Informacoes sobre ordens
| Nome do Produto | Numero de Catalogo | UNID | Preco | Qde | FAVORITOS | |
ACOT8 Plasmídeo duplo de Nickase (h) | sc-407262-NIC | 20 µg | $410.00 | |||
ACOT8 Plasmídeo duplo de Nickase (h2) | sc-407262-NIC-2 | 20 µg | $410.00 |
ACOT8 codifica a acil-CoA tioesterase 8, uma enzima peroxissomal que hidrolisa tioésteres de acil-CoA de ácidos graxos em ácidos graxos livres e coenzima A, ajudando a regular a disponibilidade de CoA intraperoxissomal e o tamanho do pool de acil-CoA. Ao modular o fluxo de substratos pela β-oxidação peroxissomal e pela remodelação lipídica, a ACOT8 contribui para a homeostase lipídica celular e o equilíbrio redox. Sua atividade se integra a processos mais amplos associados aos peroxissomos, incluindo o processamento de ácidos graxos de cadeia muito longa e a coordenação com a oxidação mitocondrial de ácidos graxos. A desregulação de vias do metabolismo lipídico peroxissomal envolvendo ACOT8 tem sido investigada no contexto de fenótipos metabólicos e inflamatórios, nos quais a utilização alterada de ácidos graxos e o estresse oxidativo são relevantes.

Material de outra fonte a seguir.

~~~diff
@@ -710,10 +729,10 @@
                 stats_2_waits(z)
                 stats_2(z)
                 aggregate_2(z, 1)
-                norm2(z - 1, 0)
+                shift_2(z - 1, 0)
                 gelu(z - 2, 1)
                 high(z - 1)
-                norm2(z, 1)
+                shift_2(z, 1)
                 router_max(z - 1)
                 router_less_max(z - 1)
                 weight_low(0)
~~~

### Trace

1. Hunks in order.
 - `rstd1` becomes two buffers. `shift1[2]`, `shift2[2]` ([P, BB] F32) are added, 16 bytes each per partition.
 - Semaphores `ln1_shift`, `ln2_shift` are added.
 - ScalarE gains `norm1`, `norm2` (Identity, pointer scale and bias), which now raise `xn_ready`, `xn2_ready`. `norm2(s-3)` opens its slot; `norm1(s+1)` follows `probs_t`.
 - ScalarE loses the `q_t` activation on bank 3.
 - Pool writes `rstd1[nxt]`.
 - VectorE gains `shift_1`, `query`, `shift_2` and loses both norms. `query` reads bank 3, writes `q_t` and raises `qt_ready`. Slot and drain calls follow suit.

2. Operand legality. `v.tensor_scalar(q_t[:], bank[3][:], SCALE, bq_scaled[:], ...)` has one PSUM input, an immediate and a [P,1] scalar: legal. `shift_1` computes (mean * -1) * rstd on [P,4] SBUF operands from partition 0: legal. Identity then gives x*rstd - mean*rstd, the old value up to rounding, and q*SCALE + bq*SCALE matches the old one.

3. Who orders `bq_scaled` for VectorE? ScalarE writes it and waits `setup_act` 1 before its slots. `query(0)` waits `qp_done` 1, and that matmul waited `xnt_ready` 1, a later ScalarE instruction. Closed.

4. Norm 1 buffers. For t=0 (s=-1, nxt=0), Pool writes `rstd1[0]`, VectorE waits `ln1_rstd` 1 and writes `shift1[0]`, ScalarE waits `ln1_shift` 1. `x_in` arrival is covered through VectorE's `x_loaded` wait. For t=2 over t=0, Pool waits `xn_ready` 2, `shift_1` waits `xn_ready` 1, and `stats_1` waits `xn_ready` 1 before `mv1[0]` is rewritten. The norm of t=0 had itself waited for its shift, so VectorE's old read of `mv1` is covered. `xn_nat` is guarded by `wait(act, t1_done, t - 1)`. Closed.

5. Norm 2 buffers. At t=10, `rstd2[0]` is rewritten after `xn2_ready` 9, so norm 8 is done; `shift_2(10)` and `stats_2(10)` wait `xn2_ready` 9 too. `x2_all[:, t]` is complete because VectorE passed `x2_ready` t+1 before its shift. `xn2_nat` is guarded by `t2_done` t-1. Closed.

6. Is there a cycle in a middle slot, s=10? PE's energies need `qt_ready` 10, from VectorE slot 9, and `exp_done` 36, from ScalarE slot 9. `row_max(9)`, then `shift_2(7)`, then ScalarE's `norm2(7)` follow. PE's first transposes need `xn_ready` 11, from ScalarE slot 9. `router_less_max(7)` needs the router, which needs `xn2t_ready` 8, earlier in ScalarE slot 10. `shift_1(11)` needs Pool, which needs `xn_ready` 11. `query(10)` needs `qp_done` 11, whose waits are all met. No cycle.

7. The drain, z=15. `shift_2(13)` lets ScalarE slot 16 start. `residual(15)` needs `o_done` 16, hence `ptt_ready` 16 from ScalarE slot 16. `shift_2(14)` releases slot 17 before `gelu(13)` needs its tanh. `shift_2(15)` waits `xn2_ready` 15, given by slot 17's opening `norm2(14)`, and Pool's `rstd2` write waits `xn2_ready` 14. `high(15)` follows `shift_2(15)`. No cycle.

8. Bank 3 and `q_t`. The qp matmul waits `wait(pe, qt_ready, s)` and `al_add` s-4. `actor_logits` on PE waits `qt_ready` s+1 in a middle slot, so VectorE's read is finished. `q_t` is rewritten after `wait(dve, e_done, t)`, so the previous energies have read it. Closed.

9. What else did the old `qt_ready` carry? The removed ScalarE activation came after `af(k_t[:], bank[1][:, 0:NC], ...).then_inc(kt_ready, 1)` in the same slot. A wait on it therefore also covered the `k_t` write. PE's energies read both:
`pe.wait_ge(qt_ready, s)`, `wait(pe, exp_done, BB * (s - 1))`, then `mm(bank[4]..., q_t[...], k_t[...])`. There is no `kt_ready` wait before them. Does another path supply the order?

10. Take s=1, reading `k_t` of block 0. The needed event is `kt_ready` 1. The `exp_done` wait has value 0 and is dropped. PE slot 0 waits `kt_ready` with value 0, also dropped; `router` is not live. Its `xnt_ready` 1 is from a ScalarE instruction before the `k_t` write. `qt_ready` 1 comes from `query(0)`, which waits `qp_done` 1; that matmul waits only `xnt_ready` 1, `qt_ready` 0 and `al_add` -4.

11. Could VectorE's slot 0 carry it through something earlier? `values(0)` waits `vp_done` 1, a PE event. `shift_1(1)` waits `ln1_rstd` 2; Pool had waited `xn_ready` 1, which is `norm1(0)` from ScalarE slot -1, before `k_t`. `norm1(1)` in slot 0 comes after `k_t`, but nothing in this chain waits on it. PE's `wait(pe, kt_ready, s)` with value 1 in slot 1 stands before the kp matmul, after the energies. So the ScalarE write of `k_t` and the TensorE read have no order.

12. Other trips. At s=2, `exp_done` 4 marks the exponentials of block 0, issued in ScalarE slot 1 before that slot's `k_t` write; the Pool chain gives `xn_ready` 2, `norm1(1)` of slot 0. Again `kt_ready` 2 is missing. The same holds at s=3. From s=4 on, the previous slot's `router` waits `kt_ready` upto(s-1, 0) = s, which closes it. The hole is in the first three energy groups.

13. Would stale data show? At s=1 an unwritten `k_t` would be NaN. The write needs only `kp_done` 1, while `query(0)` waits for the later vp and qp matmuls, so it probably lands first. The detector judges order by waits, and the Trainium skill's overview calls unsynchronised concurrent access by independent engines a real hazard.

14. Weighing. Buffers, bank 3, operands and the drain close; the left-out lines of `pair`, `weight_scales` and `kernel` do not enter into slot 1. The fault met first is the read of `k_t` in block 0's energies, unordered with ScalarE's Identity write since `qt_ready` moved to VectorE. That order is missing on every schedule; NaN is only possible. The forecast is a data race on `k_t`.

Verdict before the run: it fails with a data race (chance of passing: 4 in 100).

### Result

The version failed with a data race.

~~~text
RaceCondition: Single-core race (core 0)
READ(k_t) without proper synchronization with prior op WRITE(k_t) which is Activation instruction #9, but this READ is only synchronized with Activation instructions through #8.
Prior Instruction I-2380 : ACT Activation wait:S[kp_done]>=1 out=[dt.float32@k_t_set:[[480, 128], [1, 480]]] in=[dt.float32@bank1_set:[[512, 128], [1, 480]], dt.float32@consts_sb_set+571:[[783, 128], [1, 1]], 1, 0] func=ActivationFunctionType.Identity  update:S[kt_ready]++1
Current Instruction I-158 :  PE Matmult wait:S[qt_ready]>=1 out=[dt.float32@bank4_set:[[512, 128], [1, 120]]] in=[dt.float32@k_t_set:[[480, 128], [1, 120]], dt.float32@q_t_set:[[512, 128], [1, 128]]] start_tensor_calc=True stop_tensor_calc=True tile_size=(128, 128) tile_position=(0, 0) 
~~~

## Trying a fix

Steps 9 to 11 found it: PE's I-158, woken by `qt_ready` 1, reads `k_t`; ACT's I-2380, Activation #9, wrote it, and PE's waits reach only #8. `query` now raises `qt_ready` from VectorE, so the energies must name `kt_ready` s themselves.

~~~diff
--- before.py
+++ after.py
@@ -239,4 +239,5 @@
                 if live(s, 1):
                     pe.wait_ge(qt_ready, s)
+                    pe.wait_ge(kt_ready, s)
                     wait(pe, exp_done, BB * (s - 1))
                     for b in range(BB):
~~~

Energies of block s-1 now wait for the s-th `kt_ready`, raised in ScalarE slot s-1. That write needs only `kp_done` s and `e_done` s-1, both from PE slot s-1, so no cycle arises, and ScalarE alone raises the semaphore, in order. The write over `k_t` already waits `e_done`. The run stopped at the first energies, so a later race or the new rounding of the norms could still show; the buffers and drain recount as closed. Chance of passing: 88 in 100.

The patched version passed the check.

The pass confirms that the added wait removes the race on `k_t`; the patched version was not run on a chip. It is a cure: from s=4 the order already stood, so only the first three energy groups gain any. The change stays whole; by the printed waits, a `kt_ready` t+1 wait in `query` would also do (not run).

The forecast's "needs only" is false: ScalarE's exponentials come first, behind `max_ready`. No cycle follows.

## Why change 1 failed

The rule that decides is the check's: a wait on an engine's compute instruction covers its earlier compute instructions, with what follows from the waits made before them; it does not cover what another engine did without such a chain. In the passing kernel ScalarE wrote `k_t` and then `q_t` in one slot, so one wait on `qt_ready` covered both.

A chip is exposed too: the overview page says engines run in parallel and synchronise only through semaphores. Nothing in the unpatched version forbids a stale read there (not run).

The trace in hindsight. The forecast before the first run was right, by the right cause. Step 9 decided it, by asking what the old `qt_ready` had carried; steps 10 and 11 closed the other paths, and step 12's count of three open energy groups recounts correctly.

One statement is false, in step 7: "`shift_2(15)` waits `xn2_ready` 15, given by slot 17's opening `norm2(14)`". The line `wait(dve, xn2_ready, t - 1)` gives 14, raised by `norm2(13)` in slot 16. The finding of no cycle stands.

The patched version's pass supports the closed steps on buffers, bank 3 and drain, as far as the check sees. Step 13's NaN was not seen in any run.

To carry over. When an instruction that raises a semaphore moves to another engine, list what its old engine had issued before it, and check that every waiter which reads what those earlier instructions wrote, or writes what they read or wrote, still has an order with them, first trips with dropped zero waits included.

ACOT8 O Plasmídeo de Nickase Dupla (h) consiste num par de plasmídeos combinados, concebidos para a edição de alta especificidade do locus ACOT8 em linhas celulares human. Cada plasmídeo expressa uma nickase Cas9 D10A e um sgRNA distinto que tem como alvo cadeias de ADN opostas dentro de ACOT8. Quando direcionadas para locais adjacentes em cadeias de ADN opostas, as duas nickases geram cortes deslocados numa única cadeia que, em conjunto, produzem uma quebra escalonada de cadeia dupla, exigindo uma atividade coordenada no alvo por parte de ambas as guias. A quebra de ADN resultante é resolvida por vias de reparação celular endógenas, mais frequentemente através da junção de extremidades não homólogas (NHEJ), levando a inserções ou deleções que perturbam a função ACOT8. Ao exigir o envolvimento de dois sgRNA no locus alvo, a abordagem de dupla nickase aumenta a especificidade da edição e fornece uma estratégia CRISPR complementar para aplicações em que se deseja um controlo adicional sobre a precisão do direcionamento.
Para apoiar a identificação eficiente das células editadas, um plasmídeo codifica GFP para visualização fluorescente das populações transfectadas, enquanto o plasmídeo complementar transporta um gene de resistência à puromicina para seleção antibiótica. Em conjunto, estas características apoiam o enriquecimento eficiente das populações co-transfectadas e simplificam a validação dos clones com ACOT8 interrompido.
Apenas para uso em investigação. Não se destina a uso diagnóstico ou terapêutico.